--- Material for this exercise Enclosed Below ---

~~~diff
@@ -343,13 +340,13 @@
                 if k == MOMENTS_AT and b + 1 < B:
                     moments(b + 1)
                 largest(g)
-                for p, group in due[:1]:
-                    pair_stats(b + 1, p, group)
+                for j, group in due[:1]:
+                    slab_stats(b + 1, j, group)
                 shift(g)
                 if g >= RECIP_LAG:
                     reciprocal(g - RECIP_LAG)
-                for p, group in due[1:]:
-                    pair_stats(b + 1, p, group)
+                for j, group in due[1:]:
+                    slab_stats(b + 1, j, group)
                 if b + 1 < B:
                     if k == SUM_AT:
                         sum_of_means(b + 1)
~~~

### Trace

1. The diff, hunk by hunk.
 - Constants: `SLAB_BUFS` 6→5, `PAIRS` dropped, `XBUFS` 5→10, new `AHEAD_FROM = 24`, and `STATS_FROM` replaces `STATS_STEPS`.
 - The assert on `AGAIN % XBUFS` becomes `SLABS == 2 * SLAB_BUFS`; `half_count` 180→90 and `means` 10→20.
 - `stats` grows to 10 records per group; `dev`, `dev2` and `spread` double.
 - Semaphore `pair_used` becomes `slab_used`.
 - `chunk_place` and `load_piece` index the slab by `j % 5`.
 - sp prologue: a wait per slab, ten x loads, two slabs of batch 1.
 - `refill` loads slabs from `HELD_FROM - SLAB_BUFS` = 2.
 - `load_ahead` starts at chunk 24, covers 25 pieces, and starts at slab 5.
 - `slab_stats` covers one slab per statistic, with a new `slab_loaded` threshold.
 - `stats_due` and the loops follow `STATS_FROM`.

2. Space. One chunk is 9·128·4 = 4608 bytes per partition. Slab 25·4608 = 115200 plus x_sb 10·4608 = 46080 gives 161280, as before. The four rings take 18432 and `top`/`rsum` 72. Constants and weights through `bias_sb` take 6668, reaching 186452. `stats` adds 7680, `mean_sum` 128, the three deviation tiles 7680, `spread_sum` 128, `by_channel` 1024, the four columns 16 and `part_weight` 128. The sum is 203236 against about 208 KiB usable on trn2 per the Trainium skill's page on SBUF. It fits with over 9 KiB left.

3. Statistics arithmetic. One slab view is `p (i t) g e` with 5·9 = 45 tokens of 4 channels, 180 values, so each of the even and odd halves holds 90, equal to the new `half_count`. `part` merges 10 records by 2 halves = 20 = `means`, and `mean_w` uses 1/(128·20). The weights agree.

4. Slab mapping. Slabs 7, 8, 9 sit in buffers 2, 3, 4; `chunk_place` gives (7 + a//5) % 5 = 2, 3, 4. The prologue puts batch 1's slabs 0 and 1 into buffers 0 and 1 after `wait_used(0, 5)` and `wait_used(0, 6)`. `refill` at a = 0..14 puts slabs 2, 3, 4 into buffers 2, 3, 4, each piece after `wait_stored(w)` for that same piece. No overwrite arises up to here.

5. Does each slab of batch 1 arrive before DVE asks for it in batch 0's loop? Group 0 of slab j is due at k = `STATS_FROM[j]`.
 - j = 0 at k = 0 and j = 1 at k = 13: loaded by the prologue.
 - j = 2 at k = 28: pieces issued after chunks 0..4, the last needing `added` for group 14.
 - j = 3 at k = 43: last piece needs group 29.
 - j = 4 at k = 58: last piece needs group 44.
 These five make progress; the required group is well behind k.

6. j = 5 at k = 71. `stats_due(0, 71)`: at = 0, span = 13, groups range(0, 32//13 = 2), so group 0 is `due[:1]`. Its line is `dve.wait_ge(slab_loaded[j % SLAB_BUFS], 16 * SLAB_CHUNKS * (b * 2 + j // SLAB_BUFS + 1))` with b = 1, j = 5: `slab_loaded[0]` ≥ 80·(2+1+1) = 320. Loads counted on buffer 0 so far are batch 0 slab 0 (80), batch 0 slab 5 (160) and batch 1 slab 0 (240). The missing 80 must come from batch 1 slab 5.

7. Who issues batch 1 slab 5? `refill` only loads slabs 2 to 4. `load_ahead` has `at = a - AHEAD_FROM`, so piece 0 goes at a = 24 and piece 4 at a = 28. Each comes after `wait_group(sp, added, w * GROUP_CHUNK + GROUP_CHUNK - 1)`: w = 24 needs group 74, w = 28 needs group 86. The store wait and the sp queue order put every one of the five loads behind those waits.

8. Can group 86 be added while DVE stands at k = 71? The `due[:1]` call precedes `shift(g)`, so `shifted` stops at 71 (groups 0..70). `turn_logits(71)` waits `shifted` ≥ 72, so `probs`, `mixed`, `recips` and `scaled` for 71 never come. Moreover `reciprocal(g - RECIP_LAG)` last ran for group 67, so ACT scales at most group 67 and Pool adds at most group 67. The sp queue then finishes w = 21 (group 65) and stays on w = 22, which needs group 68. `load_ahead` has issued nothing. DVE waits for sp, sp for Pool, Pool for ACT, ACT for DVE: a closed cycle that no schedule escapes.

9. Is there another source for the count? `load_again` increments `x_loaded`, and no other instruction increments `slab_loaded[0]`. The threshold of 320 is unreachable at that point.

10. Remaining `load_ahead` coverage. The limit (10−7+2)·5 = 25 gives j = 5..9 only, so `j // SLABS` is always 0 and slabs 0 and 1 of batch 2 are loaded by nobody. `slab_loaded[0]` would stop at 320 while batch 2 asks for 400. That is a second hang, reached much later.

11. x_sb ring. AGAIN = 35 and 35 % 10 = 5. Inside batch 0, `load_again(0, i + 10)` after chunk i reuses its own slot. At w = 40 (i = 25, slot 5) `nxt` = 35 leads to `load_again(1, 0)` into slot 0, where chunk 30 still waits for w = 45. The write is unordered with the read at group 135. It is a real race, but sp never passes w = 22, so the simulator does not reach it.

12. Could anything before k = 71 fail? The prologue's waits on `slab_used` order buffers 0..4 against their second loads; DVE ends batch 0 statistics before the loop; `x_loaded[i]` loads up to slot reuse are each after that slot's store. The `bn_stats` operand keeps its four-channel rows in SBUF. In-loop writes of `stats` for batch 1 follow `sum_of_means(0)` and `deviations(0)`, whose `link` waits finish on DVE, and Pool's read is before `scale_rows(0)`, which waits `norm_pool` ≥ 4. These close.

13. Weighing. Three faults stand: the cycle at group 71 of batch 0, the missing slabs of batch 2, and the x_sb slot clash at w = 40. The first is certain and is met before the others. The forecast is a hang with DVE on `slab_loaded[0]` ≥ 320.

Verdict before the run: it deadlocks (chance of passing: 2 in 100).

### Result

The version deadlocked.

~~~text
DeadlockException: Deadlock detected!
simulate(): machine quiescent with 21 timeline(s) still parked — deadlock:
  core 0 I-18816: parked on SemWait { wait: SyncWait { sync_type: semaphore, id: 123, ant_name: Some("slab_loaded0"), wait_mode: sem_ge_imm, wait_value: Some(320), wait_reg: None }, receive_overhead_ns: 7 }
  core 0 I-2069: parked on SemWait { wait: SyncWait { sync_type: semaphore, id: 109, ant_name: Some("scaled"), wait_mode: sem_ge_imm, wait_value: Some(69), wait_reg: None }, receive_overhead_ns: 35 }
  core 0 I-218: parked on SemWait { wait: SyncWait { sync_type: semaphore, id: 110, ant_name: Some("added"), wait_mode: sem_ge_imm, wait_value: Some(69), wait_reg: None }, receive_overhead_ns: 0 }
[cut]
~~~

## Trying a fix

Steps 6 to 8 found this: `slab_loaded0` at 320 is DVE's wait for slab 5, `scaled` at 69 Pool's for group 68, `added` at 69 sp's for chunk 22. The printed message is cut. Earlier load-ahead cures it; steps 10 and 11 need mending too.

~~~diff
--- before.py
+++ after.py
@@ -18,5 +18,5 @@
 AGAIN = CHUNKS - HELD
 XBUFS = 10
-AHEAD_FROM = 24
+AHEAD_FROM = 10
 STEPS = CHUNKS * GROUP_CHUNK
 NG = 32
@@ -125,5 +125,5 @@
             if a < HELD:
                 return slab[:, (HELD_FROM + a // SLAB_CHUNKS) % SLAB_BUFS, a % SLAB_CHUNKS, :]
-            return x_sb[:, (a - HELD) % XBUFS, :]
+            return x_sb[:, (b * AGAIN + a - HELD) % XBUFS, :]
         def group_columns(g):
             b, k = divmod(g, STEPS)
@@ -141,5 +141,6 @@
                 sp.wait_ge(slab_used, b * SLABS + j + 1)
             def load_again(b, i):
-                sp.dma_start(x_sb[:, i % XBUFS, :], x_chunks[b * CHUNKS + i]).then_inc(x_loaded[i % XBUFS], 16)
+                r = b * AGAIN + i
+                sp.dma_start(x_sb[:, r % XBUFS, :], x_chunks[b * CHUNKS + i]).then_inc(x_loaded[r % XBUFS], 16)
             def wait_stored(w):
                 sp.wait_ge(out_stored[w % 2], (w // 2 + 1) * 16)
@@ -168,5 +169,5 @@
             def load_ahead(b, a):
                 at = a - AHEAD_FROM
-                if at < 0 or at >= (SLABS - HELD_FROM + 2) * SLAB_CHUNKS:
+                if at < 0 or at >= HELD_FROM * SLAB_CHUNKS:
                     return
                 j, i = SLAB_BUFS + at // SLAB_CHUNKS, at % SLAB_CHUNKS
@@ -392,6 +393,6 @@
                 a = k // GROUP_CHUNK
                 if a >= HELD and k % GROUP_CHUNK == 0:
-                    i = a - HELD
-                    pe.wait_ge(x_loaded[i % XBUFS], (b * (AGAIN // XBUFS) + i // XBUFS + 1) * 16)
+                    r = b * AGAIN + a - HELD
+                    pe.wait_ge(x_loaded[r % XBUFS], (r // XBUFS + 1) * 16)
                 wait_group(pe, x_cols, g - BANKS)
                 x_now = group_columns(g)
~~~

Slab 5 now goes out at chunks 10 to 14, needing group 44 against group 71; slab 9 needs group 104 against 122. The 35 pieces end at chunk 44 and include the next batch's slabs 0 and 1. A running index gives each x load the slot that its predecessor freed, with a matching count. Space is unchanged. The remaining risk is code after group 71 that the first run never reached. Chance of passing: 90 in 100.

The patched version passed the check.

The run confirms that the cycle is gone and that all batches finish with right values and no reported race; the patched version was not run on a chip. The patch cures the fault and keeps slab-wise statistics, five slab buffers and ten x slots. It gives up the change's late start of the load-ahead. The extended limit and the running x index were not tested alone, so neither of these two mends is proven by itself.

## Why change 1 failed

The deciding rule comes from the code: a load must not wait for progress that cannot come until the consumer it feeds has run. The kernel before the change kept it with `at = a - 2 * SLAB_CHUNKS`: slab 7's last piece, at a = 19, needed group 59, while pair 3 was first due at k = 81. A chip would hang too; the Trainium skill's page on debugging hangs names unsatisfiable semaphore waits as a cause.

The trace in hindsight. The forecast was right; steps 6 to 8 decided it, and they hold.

--- End of Enclosed Material for this exercise ---

Problem to solve: Look above for the line with "loads slabs from" and the line with "and the loops"; transcribe both and all lines in between, exactly, and nothing else.

Answer area:
 - `refill` loads slabs from `HELD_FROM - SLAB_BUFS` = 2.
 - `load_ahead` starts at chunk 24, covers 25 pieces, and starts at slab 5.
 - `slab_stats` covers one slab per statistic, with a new `slab_loaded` threshold.
 - `stats_due` and the loops follow `STATS_FROM`.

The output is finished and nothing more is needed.